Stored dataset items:
========================================================================
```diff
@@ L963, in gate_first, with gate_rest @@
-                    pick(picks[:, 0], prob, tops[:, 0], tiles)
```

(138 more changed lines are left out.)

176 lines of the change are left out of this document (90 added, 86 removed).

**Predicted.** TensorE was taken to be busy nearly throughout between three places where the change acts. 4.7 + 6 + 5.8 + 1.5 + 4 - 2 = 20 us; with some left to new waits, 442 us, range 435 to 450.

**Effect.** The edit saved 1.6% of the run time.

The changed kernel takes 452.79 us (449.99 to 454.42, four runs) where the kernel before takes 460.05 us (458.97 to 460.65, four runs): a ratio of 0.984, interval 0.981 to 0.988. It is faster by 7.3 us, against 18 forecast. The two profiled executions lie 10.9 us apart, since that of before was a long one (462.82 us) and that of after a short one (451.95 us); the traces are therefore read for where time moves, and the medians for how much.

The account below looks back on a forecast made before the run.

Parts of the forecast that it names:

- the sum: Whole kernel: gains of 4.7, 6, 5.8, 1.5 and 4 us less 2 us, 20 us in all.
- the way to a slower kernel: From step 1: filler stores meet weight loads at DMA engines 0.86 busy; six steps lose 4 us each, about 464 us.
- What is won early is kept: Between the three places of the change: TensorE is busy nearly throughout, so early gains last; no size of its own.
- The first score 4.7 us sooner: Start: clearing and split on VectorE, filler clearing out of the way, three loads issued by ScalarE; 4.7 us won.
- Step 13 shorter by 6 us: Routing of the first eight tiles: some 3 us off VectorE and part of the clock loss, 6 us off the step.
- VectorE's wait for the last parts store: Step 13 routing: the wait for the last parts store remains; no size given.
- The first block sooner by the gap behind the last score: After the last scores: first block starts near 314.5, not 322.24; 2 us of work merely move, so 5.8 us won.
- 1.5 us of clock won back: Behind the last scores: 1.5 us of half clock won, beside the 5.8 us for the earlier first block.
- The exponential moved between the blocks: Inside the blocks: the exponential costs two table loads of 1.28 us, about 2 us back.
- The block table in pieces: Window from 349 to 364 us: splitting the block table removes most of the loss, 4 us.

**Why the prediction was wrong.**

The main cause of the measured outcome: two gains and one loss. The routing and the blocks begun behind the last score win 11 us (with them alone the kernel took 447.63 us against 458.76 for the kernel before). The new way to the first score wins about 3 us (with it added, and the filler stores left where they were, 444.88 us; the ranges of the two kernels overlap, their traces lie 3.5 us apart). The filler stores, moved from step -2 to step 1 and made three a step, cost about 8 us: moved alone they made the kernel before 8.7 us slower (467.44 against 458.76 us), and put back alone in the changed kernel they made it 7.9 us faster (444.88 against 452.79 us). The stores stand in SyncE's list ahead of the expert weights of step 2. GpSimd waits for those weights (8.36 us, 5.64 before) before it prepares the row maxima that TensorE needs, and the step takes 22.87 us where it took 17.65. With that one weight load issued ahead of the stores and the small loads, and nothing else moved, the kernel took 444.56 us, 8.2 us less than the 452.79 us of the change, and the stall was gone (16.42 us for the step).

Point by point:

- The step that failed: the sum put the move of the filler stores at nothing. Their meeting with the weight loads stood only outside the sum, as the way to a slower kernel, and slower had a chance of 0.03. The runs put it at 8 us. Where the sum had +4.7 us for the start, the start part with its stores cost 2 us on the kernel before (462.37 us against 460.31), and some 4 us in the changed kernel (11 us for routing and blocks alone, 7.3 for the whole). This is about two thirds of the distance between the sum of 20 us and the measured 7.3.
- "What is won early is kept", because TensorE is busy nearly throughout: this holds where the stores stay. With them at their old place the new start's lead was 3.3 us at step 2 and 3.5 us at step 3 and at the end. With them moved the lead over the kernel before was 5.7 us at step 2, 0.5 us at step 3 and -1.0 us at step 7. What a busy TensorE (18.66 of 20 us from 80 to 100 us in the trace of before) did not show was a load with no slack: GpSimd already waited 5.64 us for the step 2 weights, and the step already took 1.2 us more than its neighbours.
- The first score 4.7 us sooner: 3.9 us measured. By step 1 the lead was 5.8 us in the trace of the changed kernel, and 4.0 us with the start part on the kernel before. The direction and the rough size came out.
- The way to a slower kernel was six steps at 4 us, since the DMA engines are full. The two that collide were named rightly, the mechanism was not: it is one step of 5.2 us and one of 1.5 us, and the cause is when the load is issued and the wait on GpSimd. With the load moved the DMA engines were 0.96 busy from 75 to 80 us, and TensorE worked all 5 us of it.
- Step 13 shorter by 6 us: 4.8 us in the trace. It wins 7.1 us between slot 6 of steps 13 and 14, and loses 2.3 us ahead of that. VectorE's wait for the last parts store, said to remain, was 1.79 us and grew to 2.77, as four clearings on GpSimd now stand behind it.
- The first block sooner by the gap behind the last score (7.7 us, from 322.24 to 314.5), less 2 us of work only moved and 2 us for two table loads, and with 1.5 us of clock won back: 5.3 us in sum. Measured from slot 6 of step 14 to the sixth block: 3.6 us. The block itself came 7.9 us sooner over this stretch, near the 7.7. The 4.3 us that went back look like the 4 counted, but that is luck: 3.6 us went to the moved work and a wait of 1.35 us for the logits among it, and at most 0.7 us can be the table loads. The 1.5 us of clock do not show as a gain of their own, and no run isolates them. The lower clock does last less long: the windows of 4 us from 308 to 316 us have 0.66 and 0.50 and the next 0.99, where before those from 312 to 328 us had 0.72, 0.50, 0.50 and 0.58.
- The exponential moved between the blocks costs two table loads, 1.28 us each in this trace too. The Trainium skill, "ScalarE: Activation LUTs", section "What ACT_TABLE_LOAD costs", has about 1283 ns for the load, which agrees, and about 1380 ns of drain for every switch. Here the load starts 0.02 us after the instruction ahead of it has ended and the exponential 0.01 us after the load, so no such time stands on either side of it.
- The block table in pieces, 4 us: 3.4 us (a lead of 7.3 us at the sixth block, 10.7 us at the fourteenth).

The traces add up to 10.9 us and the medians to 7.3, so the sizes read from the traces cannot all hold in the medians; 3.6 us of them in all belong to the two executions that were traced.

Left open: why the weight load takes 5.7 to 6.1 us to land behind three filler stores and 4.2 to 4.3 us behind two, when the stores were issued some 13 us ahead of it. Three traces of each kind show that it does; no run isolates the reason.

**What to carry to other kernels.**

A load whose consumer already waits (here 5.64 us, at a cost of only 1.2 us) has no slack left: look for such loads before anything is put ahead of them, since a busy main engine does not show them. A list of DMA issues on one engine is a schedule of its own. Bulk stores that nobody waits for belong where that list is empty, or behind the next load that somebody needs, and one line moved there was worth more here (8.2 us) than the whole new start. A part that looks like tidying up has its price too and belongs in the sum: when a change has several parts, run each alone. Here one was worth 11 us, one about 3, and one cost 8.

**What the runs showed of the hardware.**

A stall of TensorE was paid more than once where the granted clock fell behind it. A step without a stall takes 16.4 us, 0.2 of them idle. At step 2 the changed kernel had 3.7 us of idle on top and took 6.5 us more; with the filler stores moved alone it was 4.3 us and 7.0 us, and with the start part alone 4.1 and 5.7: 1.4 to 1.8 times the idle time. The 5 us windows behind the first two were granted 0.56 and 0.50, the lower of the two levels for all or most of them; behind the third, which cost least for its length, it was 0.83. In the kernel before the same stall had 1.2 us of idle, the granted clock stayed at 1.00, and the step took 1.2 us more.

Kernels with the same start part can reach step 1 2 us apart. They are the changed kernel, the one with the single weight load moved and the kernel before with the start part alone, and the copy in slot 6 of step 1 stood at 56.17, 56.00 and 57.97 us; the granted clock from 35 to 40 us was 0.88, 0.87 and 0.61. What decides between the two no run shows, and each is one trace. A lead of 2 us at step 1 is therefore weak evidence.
========================================================================
(Task item) Output only an exact transcription of the lines above from the one with "5.8 us won." up to and including the one with "- 1.5 us of".

(The answer)
- The first block sooner by the gap behind the last score: After the last scores: first block starts near 314.5, not 322.24; 2 us of work merely move, so 5.8 us won.
- 1.5 us of clock won back: Behind the last scores: 1.5 us of half clock won, beside the 5.8 us for the earlier first block.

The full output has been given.